August 24, 2012
Petrobras to Triple Production of Nitrogen Fertilizers in Brazil
The recent delays in unloading fertilizers at the Port of Paranagua illustrates Brazil's dependence on foreign sources of fertilizers for its booming agricultural sector. The federal government launched a program several years ago with the goal of becoming self-sufficient in fertilizer production by the year 2020 and Petrobras is one of the main companies involved in this effort.
In order to help reach that goal, Petrobras has launched an ambitious program to greatly expand its nitrogen production capabilities. According to Jose Alcides Santoro, the director of gas and energy at the company, Petrobras will more than triple its production of nitrogen fertilizers with the opening of two new plants that are under construction. Currently the company produces 1.1 million tons of nitrogen fertilizers per year and that is expected to increase to more than 3 million tons when the two new plants come online. By the year 2016, they hope to be producing 70% of Brazil's nitrogen fertilizer needs.
When Petrobras's plant at Tres Lagoas in the state of Mato Grosso do Sul, is fully functional in late 2014, it will be the largest nitrogen fertilizer production facility in Latin America producing 1.2 million tons of urea and 70,000 tons of ammonia per year.
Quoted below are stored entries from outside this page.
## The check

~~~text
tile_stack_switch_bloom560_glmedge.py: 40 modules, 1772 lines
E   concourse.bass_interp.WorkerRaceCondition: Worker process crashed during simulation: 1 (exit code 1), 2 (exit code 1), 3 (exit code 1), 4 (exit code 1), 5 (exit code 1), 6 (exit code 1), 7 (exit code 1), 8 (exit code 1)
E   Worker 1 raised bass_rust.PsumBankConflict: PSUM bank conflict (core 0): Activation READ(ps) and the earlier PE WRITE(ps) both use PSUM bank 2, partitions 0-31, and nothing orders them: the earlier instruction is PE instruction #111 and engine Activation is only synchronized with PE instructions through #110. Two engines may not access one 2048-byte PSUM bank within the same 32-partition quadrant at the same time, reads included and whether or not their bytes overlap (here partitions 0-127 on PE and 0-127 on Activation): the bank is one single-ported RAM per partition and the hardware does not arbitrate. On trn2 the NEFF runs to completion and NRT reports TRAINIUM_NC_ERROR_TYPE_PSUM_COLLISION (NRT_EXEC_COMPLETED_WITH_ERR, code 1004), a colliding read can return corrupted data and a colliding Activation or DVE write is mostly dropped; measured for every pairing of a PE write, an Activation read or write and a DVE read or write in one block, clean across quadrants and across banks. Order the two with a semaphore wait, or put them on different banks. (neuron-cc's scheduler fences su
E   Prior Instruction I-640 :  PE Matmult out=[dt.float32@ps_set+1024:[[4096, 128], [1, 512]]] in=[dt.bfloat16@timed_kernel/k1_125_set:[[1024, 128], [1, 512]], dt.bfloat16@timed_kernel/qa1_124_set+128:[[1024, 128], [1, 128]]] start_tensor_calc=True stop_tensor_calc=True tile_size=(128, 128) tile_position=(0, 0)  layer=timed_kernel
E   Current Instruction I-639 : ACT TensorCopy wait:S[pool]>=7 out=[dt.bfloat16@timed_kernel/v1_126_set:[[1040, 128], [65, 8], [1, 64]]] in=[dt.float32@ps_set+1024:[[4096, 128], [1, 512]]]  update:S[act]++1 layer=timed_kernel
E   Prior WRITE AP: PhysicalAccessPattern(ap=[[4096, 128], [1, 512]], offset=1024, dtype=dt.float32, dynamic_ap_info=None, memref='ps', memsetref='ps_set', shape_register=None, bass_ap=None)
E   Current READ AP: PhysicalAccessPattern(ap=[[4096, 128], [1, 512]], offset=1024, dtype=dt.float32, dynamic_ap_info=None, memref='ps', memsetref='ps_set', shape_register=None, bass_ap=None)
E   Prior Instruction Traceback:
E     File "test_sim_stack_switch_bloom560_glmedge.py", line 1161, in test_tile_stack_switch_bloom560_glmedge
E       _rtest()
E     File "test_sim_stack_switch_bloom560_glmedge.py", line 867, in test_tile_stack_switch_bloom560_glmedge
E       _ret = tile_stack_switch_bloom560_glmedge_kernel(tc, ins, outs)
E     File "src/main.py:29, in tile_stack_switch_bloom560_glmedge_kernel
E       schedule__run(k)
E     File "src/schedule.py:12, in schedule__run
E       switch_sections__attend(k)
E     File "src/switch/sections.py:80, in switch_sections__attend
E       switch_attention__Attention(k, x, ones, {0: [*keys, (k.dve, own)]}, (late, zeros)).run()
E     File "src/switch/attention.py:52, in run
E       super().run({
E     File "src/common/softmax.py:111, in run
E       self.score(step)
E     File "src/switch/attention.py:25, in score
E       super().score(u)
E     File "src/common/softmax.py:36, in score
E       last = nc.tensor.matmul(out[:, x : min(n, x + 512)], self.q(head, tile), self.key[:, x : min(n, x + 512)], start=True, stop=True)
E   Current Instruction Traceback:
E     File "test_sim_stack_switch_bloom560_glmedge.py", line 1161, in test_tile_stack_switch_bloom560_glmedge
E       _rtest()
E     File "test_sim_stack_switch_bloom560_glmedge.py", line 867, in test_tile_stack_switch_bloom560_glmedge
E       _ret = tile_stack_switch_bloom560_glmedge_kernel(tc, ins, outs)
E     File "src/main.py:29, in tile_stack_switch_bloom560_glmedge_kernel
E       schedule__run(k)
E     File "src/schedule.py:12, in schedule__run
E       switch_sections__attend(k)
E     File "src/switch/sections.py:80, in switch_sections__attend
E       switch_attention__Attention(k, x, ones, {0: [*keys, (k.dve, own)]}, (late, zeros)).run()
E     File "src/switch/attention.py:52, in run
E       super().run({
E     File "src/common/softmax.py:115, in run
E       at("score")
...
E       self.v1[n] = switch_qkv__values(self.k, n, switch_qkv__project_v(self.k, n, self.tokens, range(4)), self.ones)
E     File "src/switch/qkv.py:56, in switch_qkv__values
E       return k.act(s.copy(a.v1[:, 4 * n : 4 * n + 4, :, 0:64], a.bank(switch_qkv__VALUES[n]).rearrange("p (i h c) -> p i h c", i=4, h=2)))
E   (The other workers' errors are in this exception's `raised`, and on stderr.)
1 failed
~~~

This would double the production of urea in Brazil which currently imports 59% of the urea consumed in the country.
A second plant being built by Petrobras is located at Laranjeiras in the state of Sergipe in northeastern Brazil. This facility is expected to come online early in 2013 and produce 303 thousand tons of ammonia sulfate per year. By the year 2016, Petrobras hopes to be producing more than 800 thousand tons of ammonia sulfate per year, which would make Brazil self-sufficient in this fertilizer.
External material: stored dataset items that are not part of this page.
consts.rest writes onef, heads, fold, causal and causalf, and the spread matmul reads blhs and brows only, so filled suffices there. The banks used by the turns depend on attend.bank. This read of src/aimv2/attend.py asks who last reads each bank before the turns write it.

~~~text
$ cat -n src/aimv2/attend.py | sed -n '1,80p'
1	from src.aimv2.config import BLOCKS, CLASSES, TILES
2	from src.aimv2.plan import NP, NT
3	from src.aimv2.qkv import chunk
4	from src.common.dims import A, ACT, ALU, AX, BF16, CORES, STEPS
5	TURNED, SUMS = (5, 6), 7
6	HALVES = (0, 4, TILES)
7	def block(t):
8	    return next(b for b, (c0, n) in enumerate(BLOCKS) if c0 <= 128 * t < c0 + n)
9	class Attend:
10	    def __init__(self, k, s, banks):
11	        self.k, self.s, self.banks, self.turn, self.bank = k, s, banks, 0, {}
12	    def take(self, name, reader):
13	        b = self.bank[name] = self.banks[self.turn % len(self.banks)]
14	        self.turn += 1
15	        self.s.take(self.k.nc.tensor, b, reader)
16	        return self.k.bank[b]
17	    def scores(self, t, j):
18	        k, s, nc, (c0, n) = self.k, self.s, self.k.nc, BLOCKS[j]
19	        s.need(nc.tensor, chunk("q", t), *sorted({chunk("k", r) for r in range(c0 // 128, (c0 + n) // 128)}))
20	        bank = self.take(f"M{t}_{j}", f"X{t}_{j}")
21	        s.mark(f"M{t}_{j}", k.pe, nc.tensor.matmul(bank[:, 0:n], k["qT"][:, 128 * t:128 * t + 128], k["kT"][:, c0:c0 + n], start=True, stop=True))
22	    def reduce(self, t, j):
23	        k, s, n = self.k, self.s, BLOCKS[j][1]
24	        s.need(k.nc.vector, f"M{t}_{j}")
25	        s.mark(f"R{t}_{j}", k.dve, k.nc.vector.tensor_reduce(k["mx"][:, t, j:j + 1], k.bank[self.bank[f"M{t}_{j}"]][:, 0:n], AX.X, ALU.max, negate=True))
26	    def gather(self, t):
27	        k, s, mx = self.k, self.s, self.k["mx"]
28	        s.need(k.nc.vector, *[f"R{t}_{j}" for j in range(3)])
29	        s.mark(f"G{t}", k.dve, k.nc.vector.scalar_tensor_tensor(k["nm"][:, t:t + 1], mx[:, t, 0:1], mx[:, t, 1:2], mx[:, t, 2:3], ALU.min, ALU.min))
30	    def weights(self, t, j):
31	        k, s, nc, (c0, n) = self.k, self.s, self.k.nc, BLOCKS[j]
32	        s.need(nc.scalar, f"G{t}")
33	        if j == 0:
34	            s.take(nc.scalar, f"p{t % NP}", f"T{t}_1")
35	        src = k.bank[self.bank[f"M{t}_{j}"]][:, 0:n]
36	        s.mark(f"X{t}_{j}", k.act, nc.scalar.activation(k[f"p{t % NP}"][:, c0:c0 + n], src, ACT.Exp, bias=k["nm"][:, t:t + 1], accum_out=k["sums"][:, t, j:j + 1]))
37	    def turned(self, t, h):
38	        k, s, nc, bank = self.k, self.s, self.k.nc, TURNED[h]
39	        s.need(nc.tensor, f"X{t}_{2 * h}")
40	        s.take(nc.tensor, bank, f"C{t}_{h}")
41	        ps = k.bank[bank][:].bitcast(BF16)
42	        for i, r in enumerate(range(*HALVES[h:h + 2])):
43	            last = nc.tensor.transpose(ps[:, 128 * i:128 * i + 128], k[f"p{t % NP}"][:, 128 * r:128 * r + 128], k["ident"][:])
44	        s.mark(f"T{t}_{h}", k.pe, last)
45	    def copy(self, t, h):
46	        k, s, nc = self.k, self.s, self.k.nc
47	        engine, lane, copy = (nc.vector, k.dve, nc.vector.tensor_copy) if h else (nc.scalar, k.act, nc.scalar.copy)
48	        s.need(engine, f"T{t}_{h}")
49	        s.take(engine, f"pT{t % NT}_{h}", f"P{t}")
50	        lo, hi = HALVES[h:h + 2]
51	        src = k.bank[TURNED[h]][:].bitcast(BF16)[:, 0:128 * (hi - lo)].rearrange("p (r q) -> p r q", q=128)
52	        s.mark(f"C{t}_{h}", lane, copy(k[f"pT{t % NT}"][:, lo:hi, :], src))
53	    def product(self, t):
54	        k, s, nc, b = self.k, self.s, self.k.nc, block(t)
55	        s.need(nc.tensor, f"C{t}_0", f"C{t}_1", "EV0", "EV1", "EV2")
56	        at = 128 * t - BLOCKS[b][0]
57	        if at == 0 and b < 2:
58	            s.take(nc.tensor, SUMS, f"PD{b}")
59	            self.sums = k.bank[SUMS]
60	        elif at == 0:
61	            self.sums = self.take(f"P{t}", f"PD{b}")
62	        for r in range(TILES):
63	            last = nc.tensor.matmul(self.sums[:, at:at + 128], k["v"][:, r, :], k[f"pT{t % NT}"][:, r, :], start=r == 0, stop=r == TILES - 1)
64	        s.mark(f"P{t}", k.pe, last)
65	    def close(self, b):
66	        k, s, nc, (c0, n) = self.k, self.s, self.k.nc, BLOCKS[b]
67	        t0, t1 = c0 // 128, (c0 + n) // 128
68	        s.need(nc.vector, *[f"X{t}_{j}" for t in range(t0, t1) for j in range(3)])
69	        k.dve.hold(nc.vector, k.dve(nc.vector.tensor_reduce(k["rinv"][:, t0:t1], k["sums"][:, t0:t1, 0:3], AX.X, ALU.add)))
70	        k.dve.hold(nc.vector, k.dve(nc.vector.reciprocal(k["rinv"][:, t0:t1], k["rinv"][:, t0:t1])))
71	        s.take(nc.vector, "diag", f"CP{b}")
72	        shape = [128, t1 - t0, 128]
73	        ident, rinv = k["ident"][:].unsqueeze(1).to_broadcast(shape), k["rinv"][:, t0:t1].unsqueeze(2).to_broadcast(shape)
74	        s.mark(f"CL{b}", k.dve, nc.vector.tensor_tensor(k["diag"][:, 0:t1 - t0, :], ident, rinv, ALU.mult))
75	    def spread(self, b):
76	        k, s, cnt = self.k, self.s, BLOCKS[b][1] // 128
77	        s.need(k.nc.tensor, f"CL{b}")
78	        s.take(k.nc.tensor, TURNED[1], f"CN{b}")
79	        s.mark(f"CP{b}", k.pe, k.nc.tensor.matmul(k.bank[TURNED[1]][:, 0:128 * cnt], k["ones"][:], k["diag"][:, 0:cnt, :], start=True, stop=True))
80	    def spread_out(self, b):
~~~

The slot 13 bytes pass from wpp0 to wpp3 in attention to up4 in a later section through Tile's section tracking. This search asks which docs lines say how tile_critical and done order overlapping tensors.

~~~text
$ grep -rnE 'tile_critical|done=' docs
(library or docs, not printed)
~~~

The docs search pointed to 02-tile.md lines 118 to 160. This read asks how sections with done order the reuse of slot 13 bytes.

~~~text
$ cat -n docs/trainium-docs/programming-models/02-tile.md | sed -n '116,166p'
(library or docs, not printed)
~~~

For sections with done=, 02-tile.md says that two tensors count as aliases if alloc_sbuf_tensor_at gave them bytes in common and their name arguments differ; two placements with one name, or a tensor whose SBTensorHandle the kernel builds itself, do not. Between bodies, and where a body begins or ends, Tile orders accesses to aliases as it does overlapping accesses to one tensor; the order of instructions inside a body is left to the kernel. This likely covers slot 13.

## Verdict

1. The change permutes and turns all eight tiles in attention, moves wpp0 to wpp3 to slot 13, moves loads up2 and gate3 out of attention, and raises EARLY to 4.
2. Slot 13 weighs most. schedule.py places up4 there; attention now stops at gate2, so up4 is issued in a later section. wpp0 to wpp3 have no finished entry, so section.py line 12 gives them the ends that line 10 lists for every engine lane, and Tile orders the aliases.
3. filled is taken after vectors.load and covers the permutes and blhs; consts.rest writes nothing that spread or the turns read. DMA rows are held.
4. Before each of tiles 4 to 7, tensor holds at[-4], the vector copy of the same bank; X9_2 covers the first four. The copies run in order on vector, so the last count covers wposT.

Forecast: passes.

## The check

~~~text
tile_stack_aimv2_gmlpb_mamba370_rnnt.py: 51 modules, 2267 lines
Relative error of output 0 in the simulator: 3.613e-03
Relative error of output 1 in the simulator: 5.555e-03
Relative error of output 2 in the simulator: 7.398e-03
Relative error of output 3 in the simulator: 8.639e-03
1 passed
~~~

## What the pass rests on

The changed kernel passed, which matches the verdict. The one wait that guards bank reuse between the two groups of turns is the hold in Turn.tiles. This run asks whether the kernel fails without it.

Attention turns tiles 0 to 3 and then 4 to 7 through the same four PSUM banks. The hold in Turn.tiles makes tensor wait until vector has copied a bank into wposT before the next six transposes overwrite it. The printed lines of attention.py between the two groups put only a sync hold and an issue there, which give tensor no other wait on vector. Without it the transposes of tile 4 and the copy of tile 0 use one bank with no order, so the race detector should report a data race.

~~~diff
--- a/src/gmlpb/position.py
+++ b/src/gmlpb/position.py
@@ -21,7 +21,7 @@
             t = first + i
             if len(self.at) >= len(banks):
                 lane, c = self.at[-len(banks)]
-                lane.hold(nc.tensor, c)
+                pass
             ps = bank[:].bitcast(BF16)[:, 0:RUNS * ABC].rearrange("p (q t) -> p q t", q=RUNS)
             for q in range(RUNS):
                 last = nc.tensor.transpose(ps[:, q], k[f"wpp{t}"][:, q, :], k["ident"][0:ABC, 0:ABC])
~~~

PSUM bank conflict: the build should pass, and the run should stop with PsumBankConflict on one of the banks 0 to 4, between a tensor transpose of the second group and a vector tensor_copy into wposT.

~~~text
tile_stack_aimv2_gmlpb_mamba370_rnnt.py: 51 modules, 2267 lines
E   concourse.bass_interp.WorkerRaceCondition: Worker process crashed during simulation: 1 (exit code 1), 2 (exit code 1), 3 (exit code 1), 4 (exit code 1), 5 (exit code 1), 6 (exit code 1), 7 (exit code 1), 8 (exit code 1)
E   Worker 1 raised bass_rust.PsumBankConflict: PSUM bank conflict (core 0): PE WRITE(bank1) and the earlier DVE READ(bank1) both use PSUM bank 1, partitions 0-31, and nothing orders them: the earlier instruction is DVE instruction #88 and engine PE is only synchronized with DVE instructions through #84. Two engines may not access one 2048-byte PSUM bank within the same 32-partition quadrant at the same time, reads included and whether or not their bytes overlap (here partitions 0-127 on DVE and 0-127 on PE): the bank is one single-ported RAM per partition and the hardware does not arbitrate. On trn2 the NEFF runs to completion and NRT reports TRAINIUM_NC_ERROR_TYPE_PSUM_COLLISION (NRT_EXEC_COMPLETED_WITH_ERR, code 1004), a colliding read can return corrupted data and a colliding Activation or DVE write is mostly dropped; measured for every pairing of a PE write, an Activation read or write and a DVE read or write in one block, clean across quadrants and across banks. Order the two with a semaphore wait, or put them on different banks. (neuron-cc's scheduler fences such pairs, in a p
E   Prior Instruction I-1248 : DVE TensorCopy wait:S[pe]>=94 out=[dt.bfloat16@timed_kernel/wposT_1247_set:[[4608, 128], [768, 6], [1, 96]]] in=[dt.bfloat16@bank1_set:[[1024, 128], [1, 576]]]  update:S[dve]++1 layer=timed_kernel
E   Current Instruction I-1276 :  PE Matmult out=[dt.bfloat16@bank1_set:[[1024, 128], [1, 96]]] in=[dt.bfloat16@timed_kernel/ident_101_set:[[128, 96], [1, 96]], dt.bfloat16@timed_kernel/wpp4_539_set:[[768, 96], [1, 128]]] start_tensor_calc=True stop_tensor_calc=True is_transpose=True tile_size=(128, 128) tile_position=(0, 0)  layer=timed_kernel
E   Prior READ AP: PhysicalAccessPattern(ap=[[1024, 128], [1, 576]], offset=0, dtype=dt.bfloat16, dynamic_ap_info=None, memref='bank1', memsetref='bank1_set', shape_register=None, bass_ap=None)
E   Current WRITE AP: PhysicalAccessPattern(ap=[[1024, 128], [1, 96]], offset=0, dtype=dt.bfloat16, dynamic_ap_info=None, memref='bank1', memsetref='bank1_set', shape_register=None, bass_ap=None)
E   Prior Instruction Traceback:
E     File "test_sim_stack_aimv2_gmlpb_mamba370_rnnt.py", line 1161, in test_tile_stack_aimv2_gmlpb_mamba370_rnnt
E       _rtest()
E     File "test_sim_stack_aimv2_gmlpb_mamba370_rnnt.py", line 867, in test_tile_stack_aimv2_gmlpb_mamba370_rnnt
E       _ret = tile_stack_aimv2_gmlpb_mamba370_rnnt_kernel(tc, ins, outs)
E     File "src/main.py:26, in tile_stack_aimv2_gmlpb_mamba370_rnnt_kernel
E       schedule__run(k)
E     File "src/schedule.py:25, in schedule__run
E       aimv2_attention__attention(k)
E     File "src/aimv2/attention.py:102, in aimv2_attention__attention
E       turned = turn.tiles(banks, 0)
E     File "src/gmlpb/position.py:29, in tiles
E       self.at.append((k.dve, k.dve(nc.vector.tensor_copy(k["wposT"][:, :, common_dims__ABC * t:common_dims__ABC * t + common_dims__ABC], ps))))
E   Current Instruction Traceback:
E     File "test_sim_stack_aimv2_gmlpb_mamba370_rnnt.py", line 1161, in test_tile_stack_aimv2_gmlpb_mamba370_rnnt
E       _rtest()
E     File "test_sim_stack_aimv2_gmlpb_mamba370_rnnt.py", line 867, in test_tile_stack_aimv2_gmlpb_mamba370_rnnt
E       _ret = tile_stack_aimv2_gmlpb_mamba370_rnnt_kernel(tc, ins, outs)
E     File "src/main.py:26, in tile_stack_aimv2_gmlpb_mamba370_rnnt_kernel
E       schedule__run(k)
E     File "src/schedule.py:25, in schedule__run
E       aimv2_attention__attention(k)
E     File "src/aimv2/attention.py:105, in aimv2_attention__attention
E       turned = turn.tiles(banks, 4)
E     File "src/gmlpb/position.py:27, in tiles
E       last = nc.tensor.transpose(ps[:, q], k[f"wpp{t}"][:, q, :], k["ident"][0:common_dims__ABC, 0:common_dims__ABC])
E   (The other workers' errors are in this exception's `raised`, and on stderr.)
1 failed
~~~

Brazil is already one of the leading agricultural producing countries in the world, but the lack of infrastructure development and its reliance on imported fertilizers makes it one of the more expensive countries to grow agricultural commodities. Becoming self-sufficient in nitrogen fertilizer would help to bring down the cost of production in Brazil making their commodities more competitive in world markets.